Tra i contributi da altre discipline particolarmente ricco è il filone degli studi sull’interazione tra essere umani e loro ambiente e le possibili applicazioni alla progettazione degli spazi urbani. Tra questi è di grande importanza la lunga serie di scritti dell’architetto e antropologo Amos Rapoport, che riassume gran parte della letteratura di questo filone nel suo saggio del 1977 Human Aspects of Urban Form e che si batte per la progettazione di spazi che siano densi di significato (vedere il suo volume del 1982 The Meaning of the Built Environment).

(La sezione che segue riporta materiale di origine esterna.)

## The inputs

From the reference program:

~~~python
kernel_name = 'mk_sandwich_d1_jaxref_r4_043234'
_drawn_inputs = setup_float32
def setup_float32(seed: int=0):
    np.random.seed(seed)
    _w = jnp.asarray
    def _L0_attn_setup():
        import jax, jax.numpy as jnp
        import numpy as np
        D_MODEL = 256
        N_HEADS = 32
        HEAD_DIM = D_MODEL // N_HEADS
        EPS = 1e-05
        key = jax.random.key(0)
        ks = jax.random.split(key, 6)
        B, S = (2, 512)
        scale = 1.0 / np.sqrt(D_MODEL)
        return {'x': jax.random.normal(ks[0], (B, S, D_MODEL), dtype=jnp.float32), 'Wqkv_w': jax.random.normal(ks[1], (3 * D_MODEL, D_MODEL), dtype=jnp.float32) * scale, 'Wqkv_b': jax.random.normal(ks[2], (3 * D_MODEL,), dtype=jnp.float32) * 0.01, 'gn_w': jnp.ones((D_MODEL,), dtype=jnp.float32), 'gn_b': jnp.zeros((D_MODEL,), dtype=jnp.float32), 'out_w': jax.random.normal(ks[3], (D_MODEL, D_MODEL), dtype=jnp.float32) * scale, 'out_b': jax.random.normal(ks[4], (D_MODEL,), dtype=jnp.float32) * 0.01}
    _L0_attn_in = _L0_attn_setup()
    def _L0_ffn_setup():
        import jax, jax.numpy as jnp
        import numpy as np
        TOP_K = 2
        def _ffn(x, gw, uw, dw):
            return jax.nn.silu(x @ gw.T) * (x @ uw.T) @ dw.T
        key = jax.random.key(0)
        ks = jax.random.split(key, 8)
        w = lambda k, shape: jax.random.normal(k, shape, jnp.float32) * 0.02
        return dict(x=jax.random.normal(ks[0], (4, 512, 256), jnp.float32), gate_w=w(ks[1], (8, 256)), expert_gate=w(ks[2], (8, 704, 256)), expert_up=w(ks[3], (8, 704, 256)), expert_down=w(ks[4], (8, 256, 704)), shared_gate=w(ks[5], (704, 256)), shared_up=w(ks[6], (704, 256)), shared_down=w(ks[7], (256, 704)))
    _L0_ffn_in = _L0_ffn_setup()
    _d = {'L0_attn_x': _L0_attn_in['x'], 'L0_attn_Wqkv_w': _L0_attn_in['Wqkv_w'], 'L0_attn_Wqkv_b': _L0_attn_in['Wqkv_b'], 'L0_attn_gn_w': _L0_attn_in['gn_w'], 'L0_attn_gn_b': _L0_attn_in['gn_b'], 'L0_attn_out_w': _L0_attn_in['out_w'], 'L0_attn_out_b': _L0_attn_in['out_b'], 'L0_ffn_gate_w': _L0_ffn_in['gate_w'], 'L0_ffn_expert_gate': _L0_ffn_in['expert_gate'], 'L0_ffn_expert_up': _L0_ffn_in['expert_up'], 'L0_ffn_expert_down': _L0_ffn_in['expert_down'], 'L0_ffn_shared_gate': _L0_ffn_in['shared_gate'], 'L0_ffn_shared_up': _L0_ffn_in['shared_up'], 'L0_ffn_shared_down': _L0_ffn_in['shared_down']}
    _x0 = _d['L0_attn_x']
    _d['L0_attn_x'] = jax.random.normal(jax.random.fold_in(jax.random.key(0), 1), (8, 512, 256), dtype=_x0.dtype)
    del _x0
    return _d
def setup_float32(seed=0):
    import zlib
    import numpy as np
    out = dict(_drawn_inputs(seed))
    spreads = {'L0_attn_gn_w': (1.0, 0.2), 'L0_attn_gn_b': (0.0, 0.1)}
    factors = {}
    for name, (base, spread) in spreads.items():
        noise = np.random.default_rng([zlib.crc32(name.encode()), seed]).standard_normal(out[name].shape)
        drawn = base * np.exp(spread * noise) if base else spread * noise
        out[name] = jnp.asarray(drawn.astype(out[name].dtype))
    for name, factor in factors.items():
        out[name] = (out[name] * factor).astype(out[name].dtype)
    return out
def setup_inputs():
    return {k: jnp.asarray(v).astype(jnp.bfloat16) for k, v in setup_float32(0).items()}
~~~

Un filone interessante e da noi poco noto riguarda la ricerca dei fattori biologici, quindi legati alla specie, che influenzano la percezione visiva degli spazi. La finalità è di identificare le costanti di preferenza, indipendenti dalle influenze culturali e individuali, da applicare nella progettazione. Importane riferimento sono gli studi di due psicologi ambientali negli anni Settanta e Ottanta Stephen and Rachel Kaplan.

In Italia questi lavori non hanno avuto diffusione, solo pochi sono stati tradotti. La presenza in Europa di centri storici con spazi urbani di grande qualità ha portato nel vecchio continente ad approfondire lo studio delle forme tradizionali. Si pensi al catalogo tipologico di spazi urbani curato da Rob Krier nel bel volume del 1975 Stadtraum in Theorie und Praxis. Oppure gli studi sui tipi di forme urbane di Saverio Muratori negli anni Sessanta, poi continuati da Gianfranco Caniggia e Paolo Maretto.

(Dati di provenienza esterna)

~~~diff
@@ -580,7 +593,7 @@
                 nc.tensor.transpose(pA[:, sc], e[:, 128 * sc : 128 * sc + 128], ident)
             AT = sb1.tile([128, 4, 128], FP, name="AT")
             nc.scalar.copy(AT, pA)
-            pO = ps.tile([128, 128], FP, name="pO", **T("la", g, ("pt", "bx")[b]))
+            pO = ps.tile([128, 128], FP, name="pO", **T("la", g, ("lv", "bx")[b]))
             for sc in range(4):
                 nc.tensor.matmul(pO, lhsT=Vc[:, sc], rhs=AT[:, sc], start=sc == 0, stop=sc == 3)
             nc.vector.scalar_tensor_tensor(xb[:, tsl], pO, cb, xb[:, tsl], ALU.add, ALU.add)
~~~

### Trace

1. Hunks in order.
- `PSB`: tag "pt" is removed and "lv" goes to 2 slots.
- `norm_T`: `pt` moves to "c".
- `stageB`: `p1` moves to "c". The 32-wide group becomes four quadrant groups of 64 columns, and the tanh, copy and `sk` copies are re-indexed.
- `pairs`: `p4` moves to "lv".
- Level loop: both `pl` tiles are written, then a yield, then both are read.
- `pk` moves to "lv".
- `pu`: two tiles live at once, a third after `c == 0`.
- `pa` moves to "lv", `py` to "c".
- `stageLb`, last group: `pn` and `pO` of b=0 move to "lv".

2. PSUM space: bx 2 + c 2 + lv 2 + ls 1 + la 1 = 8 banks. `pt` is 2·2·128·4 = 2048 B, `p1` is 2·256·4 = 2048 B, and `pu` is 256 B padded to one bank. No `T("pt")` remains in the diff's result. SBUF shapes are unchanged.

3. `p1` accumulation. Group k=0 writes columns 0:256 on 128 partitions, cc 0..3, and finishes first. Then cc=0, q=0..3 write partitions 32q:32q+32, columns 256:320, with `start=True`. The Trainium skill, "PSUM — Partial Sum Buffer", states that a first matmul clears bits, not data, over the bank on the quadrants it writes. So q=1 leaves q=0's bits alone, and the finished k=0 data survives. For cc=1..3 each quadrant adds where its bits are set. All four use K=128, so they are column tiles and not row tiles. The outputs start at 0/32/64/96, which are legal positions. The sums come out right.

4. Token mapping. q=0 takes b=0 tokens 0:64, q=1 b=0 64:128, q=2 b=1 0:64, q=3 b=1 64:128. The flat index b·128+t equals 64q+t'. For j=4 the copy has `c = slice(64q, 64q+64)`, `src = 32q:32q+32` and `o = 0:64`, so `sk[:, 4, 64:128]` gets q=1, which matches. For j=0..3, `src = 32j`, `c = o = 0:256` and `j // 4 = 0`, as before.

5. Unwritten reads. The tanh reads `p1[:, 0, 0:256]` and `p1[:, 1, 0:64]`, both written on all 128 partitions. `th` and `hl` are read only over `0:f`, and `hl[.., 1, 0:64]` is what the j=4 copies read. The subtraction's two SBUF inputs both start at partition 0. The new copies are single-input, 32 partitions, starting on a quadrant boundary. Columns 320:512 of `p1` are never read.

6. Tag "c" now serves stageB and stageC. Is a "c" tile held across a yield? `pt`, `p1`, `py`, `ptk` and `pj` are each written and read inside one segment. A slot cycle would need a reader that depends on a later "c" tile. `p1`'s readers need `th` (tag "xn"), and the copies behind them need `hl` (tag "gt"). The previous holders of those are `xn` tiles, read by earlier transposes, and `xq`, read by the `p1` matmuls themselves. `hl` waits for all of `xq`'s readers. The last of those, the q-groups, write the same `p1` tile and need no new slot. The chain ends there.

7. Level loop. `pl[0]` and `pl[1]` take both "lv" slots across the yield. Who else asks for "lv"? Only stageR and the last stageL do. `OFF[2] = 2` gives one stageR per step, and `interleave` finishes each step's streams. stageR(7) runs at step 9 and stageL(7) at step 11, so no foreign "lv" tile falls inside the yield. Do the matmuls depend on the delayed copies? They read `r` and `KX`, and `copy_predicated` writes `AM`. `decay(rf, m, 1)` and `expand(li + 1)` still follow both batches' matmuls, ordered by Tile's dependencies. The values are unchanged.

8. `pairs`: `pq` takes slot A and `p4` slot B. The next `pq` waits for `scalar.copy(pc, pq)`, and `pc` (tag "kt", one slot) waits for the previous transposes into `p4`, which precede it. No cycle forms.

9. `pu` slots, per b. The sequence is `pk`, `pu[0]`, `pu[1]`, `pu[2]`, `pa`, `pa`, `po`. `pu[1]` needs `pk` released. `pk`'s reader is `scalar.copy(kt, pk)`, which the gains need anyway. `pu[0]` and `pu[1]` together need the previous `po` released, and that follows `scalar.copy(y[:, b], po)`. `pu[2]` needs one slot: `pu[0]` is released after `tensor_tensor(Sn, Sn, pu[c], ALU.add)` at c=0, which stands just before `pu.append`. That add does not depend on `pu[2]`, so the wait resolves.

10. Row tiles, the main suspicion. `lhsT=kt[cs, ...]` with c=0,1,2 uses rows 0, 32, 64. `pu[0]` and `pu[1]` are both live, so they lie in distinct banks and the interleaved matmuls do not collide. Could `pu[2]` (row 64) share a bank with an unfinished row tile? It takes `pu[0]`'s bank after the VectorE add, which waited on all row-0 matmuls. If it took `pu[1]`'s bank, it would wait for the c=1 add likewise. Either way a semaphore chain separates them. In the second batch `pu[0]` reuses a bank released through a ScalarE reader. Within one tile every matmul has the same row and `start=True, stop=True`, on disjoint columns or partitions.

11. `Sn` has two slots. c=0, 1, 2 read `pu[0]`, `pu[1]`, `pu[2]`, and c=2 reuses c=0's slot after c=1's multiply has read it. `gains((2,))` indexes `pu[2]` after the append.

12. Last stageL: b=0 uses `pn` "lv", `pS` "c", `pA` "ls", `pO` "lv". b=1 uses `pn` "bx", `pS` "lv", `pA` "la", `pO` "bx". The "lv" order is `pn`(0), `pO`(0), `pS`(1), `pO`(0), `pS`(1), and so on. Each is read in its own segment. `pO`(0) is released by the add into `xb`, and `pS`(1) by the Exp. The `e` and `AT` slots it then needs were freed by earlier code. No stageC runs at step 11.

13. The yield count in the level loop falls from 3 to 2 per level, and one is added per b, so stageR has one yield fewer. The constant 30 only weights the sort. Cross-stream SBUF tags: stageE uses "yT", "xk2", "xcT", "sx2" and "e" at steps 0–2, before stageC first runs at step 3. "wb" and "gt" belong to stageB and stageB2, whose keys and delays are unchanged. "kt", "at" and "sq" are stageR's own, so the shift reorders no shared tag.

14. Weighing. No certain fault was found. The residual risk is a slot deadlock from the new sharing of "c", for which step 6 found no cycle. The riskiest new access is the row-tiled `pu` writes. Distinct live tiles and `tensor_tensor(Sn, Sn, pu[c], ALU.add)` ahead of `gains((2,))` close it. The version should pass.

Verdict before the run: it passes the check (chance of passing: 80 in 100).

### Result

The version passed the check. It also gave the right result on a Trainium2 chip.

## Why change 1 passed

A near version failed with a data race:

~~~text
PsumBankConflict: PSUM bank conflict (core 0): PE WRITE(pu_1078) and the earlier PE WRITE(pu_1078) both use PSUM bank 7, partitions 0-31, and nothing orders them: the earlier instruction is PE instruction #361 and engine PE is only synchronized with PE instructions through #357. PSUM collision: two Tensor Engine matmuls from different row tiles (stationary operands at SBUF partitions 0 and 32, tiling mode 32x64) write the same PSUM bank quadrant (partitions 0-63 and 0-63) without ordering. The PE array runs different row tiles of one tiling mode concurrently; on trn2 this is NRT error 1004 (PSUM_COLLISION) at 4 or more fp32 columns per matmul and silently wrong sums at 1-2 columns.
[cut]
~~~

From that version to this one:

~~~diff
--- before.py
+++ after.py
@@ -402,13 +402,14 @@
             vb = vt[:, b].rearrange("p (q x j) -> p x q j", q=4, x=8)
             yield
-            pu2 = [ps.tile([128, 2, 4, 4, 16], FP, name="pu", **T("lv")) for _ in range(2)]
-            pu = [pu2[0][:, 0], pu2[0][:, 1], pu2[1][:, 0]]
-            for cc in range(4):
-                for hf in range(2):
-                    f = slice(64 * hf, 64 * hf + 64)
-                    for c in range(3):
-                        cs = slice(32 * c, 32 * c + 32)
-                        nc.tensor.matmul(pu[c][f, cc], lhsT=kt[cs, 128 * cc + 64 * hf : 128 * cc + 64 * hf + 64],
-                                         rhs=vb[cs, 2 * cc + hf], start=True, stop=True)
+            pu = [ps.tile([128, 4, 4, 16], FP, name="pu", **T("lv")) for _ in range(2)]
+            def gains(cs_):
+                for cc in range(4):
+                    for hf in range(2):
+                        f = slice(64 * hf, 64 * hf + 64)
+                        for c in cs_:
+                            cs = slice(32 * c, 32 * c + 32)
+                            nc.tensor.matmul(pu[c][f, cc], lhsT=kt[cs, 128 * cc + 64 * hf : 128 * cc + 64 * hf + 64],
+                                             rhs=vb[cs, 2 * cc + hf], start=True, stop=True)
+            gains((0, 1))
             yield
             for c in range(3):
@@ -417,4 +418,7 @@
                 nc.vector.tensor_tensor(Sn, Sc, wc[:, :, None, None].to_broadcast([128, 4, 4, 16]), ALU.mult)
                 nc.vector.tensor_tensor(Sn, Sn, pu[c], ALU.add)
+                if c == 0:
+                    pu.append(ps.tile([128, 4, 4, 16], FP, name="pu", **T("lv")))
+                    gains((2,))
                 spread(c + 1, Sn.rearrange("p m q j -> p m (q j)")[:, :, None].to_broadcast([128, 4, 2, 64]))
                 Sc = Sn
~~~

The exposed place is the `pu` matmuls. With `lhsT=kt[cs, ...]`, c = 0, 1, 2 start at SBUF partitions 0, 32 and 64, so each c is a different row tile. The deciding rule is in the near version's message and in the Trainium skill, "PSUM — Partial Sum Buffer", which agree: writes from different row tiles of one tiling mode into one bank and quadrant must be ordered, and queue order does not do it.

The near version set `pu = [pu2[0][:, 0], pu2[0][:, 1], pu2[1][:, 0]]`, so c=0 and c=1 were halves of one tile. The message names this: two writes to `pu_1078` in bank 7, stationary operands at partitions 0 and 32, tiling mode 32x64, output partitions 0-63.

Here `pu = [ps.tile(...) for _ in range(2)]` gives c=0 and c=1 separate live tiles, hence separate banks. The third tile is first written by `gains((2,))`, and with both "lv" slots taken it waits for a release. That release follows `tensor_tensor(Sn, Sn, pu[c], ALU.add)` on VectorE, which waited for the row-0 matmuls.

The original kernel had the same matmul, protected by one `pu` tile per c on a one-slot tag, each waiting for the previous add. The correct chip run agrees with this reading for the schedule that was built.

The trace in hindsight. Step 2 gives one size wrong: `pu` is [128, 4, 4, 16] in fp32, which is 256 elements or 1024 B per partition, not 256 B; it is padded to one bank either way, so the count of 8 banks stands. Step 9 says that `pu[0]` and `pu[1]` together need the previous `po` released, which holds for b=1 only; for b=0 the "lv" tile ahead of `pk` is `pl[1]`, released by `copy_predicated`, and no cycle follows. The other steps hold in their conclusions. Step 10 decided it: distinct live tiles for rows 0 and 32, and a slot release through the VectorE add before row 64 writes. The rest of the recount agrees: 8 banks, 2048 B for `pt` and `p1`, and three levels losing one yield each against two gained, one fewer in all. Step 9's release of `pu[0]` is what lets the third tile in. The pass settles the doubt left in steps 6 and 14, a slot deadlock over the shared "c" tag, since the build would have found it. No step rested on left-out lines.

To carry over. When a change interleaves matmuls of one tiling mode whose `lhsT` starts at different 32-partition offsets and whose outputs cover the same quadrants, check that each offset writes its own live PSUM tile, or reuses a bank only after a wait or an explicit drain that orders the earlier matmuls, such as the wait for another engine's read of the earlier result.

Tra i pochi tentativi in questo Paese di mettersi dal punto di vista degli utilizzatori degli spazi urbani, soprattutto pedoni, mi vengono in mente le lezioni che Costanza Caniglia Rispoli teneva nel suo corso di urbanistica negli anni Ottanta all’Università di Napoli raccolte nel bel volume Guardare/vedere: i pieni e i vuoti, il cambiamento, l’uso dell’ambiente.

Le citazioni di queste righe sono molto parziali, basate sulla mia esperienza personale di molti anni fa, non ho la pretesa di essere sistematico. Sono solo esempi per ricordare che mentre nel mondo anglosassone l’insegnamento di Jacobs ha aperto nuovi orizzonti di conoscenza, per vedere e capire la città dal punto di vista dei suoi utilizzatori, qui in Italia solo il suo saggio più noto ha circolato, e qualche scritto di Lynch. Sarebbe oltremodo utile oggi rileggere gli scritti di questa studiosa e attivista, come ci propone l’antologia non a caso intitolata Città e libertà. C’è molto da imparare dalla Jacobs dei diritti civili, in un Paese come il nostro dove i valori si stanno sfaldando e le nostre istituzioni non sono più in grado di curare quella componente fondamentale della città e del territorio che siamo soliti chiamare “bene comune”, che dovrebbe soddisfare i fabbisogni e rappresentare gli interessi della comunità locale. Vogliamo colmare questa disparità con i paesi anglosassoni, oppure vogliamo con atteggiamento snobistico continuare a disinteressarci, e anche disprezzare, quanto succede all’estero rinchiudendoci nel nostro autoreferenziale provincialismo?